Centrally located, Sevilla is one of the most beautiful restaurants in the city. Individual cabanas with multicolored Mediterranean lamps, mellow spanish tunes playing in the backdrop, transparent floors with a water stream flowing under your feet; we were invited to an exclusive preview of the bi-annual Citibank Restaurant Week, and going by our experience at Sevilla, we can’t wait for the week to begin.

The amuse-bouche {French for mouth-amuser} was three textures of watermelon: gazpacho, watermelon and ginger relish on crouton, and watermelon cannelloni with goat’s cheese. Fresh and fruity, it left us wishing for cooler breeze, sand covered feet and a view of a beach. Promptly after this, the bread arrived, newly baked, with a punchy sundried tomato relish. The Classic Patatas Bravas was slightly lacking in salt, but the batter fried squid was fantastic- A little squeeze lime, quick dip in the garlic aioli, and voila, you have the perfect appetizer! It’s called finger food for a reason, don’t bother with cutlery and dig right in.

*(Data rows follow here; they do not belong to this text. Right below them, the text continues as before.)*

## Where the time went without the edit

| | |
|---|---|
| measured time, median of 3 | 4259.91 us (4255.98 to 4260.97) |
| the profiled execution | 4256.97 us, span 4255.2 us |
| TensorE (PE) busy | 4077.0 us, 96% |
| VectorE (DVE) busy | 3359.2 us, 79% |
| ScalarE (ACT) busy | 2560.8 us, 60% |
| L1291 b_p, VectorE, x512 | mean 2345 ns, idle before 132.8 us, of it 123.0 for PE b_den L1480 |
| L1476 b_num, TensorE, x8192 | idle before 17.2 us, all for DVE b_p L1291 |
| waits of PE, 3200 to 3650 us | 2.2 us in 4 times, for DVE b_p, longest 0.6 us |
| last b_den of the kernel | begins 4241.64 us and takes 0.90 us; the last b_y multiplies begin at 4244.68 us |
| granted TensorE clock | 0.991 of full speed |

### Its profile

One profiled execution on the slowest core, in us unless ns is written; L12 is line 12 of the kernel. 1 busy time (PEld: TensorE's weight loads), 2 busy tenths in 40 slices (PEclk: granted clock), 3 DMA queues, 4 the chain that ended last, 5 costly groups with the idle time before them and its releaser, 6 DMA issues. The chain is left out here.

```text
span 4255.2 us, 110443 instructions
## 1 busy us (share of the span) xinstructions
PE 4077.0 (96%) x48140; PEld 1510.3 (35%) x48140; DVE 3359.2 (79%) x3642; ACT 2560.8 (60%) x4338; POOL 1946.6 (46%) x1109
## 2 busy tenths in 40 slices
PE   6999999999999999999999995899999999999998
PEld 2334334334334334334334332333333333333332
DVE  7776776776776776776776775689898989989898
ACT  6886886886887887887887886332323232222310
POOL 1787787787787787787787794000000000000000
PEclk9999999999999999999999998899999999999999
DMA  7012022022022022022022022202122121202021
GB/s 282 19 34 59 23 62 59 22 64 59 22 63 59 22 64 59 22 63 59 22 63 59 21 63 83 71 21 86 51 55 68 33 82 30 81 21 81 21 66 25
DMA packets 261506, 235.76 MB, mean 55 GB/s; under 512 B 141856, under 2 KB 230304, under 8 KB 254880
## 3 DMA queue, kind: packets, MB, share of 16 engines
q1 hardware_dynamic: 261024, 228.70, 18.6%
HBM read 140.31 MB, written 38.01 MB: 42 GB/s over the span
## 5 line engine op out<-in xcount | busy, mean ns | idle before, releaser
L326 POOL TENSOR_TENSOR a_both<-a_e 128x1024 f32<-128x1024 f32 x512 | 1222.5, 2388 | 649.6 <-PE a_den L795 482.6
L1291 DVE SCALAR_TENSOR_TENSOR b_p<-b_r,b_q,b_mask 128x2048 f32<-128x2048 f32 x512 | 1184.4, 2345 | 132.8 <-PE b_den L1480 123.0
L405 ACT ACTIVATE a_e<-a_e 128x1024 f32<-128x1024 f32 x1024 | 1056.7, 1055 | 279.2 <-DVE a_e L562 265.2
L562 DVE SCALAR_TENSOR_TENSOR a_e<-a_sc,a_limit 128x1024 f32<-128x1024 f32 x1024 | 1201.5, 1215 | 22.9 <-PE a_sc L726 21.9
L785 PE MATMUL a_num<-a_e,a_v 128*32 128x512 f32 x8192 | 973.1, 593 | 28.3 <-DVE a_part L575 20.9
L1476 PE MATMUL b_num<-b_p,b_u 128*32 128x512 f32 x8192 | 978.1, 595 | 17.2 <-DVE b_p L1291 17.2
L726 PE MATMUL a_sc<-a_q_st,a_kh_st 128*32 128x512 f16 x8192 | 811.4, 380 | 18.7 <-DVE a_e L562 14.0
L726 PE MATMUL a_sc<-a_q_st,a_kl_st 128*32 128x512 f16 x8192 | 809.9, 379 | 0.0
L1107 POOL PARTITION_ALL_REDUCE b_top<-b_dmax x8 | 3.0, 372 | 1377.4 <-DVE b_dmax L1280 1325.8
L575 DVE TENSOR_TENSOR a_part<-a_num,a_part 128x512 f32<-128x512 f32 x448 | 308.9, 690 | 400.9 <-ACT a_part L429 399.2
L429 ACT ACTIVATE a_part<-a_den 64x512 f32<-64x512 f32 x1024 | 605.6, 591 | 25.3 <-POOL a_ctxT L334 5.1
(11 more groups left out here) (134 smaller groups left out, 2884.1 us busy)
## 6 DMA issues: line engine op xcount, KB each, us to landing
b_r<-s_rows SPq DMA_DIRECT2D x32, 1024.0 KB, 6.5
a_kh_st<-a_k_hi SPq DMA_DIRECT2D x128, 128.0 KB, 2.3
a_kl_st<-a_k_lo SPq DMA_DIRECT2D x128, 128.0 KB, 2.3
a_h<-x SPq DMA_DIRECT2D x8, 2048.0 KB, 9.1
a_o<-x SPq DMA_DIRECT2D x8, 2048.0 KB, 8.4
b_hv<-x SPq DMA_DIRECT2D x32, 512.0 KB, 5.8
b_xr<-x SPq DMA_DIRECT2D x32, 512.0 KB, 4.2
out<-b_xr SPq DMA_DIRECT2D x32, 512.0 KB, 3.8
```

Sevilla-3-1024x421 Preview to Restaurant Week 2013 | Sevilla, The Claridges

For our main course, we tried the Pan roasted fillet of fish with gnocchi, asparagus and romesco sauce, surprisingly fresh and perfectly grilled {the oven they use is has a temperature regulated charcoal grill, very cool, we say!}. The gnocchi was dreamlike, pillowy and a perfect accompaniment to the flavorful fish. But the star of the menu, easily, was the Paella a la Valencia. Made with bomba rice {imported from Spain}, the paella had exquisite seafood in every bite, but surprisingly and fortunately did not leave a fishy after-taste. The highly prized light crust was there too, and a slight smokiness embraced it.

Sevilla-1-1024x421 Preview to Restaurant Week 2013 | Sevilla, The Claridges

A delicious dinner is great, but dessert makes everything better. My thoughts exactly, after devouring the Crème Catlan; a rich creamy custard with a slight aroma of cinnamon, with a hard layer of caramel on top, which Rupali and I crack with our spoons, à la Gary & George, as a glorious finish to a lovely evening.

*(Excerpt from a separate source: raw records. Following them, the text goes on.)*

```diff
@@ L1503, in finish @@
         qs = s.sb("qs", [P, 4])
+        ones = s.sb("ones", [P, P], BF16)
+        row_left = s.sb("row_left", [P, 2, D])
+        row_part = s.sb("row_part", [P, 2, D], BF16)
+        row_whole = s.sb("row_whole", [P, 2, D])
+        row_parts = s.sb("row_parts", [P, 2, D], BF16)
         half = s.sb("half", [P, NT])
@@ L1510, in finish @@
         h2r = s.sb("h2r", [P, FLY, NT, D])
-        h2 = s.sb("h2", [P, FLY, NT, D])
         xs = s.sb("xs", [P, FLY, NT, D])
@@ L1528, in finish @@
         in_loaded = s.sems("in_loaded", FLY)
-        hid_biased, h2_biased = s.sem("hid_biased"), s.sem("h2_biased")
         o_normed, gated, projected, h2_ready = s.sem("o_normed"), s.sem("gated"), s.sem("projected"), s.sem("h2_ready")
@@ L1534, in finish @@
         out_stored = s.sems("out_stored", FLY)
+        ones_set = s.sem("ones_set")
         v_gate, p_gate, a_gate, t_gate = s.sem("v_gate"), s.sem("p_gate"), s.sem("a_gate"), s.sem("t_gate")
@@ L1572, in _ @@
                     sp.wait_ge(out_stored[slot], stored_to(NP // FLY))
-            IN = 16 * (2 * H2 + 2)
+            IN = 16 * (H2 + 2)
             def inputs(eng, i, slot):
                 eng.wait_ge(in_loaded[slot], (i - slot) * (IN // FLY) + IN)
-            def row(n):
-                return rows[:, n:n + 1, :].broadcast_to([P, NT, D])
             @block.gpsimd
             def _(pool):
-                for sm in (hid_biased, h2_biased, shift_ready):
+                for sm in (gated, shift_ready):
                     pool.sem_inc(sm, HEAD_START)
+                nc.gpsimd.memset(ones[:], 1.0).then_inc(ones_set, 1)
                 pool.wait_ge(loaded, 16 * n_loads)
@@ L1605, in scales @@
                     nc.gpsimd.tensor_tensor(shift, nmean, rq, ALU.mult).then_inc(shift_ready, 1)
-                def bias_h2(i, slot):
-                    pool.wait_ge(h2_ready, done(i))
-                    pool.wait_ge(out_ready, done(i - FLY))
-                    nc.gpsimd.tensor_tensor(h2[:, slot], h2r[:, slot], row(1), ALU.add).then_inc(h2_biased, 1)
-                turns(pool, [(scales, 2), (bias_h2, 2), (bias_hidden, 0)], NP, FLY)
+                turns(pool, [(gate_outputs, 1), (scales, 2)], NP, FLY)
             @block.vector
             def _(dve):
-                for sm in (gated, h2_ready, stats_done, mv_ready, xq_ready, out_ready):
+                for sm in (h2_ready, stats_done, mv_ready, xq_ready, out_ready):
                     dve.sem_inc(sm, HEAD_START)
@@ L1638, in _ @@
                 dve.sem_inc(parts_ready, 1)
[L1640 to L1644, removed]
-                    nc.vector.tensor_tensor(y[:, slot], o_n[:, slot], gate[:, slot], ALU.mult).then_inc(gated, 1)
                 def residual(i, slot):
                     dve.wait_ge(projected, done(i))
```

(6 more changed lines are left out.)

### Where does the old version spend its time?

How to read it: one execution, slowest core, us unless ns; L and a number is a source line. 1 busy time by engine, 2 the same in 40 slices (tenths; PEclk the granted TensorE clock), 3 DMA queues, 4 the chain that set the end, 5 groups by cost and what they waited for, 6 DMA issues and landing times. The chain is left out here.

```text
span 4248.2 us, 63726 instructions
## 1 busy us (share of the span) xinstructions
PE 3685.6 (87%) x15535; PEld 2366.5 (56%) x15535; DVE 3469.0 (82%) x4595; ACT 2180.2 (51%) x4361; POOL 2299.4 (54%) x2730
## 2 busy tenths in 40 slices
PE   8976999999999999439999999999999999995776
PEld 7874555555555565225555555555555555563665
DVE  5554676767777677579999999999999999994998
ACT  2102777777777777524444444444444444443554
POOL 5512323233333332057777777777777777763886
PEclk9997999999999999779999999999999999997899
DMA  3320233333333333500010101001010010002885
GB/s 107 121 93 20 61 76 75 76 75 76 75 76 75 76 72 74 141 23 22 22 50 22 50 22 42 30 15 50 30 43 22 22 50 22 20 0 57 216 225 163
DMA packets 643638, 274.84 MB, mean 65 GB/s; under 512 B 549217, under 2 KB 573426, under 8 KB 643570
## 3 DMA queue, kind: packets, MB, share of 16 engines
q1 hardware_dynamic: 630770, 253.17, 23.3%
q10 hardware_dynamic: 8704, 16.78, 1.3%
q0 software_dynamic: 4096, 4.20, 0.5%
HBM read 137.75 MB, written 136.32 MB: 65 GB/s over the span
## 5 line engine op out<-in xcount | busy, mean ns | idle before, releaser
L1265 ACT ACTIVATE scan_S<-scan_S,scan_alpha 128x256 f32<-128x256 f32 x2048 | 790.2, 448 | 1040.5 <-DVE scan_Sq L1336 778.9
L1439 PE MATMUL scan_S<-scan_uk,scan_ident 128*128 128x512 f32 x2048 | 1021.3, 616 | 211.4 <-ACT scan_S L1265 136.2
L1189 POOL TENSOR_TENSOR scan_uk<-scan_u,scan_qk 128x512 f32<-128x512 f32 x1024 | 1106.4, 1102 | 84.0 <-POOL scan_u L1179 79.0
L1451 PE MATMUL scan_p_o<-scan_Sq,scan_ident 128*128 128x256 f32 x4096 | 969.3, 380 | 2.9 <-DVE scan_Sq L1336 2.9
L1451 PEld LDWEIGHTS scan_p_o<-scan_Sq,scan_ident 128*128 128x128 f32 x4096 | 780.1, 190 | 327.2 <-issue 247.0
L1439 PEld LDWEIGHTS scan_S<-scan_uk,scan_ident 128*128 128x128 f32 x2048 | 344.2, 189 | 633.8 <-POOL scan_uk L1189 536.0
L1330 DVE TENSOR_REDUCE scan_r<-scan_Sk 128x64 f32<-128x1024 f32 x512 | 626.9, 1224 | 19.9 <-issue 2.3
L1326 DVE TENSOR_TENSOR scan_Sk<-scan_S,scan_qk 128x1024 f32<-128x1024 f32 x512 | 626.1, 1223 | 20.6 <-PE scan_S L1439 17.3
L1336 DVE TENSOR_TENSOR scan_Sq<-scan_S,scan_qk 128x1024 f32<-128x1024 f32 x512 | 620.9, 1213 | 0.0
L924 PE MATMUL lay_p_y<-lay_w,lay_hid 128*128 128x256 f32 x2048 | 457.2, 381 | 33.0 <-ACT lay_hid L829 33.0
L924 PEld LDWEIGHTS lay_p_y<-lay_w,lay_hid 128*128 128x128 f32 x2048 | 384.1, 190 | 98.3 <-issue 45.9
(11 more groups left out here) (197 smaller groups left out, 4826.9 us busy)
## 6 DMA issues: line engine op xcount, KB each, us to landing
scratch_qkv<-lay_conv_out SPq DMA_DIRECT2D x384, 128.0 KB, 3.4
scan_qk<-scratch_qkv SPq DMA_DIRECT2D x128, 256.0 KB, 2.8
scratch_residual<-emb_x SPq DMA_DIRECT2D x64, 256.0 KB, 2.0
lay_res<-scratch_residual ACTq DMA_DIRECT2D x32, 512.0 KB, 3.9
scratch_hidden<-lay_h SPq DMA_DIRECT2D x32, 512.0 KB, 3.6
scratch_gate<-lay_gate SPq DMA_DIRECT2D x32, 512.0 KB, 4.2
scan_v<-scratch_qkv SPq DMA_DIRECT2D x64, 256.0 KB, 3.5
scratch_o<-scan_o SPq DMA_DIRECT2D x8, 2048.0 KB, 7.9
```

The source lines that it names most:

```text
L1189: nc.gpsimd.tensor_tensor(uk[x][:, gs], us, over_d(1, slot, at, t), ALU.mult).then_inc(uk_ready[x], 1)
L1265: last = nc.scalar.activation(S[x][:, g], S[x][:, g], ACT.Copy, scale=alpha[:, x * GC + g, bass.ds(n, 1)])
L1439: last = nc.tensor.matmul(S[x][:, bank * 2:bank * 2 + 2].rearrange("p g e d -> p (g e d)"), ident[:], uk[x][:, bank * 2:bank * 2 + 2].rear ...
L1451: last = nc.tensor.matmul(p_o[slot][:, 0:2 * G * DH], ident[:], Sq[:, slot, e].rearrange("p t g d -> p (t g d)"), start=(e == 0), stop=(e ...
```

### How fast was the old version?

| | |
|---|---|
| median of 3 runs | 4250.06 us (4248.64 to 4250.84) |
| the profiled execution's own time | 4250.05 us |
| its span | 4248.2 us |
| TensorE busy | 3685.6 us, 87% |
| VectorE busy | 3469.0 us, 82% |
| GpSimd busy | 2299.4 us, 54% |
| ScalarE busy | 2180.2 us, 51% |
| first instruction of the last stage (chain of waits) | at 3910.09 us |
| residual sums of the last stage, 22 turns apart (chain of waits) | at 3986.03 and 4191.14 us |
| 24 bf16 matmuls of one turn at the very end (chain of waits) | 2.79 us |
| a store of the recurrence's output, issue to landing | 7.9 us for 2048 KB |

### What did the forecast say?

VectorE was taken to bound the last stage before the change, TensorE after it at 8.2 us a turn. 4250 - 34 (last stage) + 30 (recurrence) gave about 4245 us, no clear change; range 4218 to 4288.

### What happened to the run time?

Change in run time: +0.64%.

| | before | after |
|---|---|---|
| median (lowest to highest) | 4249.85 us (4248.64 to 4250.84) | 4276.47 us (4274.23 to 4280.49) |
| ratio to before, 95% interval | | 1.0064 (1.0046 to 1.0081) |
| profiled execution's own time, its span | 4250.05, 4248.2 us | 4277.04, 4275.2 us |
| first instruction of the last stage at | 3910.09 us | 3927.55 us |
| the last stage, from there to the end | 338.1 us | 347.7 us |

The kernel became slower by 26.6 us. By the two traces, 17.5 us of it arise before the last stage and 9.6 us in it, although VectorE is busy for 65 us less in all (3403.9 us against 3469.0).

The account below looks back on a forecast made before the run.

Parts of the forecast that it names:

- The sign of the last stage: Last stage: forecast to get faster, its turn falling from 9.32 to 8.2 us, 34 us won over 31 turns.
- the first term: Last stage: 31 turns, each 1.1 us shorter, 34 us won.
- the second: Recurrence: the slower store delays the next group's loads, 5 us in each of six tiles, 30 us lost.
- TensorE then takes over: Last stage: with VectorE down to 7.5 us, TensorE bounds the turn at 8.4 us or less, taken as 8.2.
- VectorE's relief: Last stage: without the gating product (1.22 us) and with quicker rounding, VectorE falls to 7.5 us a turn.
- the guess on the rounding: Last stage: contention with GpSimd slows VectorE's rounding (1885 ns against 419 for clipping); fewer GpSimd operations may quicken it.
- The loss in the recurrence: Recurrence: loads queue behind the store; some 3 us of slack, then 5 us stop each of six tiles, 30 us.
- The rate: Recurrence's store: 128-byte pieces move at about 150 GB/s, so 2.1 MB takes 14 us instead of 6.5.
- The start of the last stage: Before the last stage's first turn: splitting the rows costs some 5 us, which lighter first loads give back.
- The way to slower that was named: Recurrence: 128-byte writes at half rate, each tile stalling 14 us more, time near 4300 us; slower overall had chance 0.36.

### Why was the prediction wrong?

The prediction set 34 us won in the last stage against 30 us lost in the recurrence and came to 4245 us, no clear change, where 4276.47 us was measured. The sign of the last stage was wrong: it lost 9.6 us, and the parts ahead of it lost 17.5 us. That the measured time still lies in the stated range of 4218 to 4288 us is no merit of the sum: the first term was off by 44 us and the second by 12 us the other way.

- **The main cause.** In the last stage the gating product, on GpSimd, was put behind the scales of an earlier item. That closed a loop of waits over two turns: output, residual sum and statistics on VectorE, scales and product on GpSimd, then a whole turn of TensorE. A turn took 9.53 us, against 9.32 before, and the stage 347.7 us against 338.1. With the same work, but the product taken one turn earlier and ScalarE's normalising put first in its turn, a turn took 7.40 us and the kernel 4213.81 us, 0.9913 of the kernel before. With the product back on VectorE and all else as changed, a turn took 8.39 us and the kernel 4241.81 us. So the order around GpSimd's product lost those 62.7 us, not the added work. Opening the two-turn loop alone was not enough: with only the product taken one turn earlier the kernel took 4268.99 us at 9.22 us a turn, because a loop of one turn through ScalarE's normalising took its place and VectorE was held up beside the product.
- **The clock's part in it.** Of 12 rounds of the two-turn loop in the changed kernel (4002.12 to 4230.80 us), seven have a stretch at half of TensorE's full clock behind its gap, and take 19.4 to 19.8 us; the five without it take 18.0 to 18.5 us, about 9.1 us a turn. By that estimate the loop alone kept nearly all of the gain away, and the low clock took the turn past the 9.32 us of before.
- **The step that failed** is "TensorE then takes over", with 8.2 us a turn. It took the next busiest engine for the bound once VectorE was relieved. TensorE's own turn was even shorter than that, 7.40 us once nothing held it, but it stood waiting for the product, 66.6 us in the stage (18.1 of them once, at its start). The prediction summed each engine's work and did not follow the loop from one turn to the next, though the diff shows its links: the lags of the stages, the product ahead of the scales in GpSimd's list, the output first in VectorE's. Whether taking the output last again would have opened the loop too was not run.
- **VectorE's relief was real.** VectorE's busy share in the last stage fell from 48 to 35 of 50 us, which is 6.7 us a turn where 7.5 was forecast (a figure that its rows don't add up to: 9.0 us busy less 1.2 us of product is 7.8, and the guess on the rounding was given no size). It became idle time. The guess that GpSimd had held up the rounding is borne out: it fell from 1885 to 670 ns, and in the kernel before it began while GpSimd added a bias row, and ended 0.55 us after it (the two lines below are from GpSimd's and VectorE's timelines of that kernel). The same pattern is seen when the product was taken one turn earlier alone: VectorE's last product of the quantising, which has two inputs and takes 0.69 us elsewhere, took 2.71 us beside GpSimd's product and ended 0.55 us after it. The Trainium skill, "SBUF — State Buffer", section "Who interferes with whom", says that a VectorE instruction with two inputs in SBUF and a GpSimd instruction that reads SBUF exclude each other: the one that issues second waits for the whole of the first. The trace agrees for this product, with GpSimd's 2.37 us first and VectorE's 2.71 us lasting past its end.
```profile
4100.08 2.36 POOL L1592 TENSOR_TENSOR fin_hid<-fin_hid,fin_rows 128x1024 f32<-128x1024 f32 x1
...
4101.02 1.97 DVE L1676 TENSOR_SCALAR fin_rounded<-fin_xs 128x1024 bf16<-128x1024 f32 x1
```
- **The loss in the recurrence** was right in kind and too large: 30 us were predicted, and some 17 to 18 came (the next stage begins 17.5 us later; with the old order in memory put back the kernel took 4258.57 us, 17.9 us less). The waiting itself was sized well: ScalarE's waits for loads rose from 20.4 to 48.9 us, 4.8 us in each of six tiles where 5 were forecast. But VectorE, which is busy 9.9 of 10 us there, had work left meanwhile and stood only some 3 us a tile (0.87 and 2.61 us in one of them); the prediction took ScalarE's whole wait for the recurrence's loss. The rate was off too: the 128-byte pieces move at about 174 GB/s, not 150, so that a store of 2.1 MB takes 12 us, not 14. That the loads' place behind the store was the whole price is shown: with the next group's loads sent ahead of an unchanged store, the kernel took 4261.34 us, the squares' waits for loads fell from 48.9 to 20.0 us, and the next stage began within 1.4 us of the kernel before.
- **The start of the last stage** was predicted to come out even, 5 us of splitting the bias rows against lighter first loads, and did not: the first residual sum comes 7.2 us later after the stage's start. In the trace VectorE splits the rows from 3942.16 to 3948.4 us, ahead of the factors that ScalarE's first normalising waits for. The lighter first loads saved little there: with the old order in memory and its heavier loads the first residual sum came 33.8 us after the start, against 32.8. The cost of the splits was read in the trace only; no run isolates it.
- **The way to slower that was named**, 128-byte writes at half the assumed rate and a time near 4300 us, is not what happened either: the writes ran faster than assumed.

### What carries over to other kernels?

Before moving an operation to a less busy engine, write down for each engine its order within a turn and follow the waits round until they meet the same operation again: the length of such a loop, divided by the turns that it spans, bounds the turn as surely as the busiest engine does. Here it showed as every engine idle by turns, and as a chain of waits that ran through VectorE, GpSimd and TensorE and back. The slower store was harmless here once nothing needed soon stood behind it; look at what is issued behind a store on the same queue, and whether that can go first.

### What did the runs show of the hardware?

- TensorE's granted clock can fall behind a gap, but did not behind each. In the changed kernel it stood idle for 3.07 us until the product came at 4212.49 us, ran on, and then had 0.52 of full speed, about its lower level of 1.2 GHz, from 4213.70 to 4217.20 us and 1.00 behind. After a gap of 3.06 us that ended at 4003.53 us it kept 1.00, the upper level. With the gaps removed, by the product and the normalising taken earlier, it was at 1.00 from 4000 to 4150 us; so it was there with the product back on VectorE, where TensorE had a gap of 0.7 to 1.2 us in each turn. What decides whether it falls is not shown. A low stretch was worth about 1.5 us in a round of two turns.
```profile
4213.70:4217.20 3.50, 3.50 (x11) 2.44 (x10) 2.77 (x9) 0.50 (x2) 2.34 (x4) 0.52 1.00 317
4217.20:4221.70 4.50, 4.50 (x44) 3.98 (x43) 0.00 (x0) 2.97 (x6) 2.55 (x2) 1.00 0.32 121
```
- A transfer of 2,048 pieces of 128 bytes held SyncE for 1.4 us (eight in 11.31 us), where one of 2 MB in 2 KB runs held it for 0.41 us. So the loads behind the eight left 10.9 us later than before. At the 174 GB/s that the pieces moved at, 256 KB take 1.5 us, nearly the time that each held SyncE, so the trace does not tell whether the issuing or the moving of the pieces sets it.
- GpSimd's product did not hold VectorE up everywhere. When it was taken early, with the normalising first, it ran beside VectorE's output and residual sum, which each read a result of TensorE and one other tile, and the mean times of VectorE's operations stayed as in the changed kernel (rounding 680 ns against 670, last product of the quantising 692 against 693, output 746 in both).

It is true- No hay mejor amor que el amor por la comida {there is no better love than the love for food}!

Notes in our Little Black Book |

– Lovely ambience, skillful meals, and a delightful experience at friendly prices is what the Citibank Restaurant Week offers in 27 of Delhi’s finest restaurants.

– Spanning from 23rd September to 2nd October, 2013, a three-course fixed menu feast in Delhi/NCR will cost you Rs. 1000 for lunch and Rs. 1200 for dinner, excluding taxes and whatever you order off the menu.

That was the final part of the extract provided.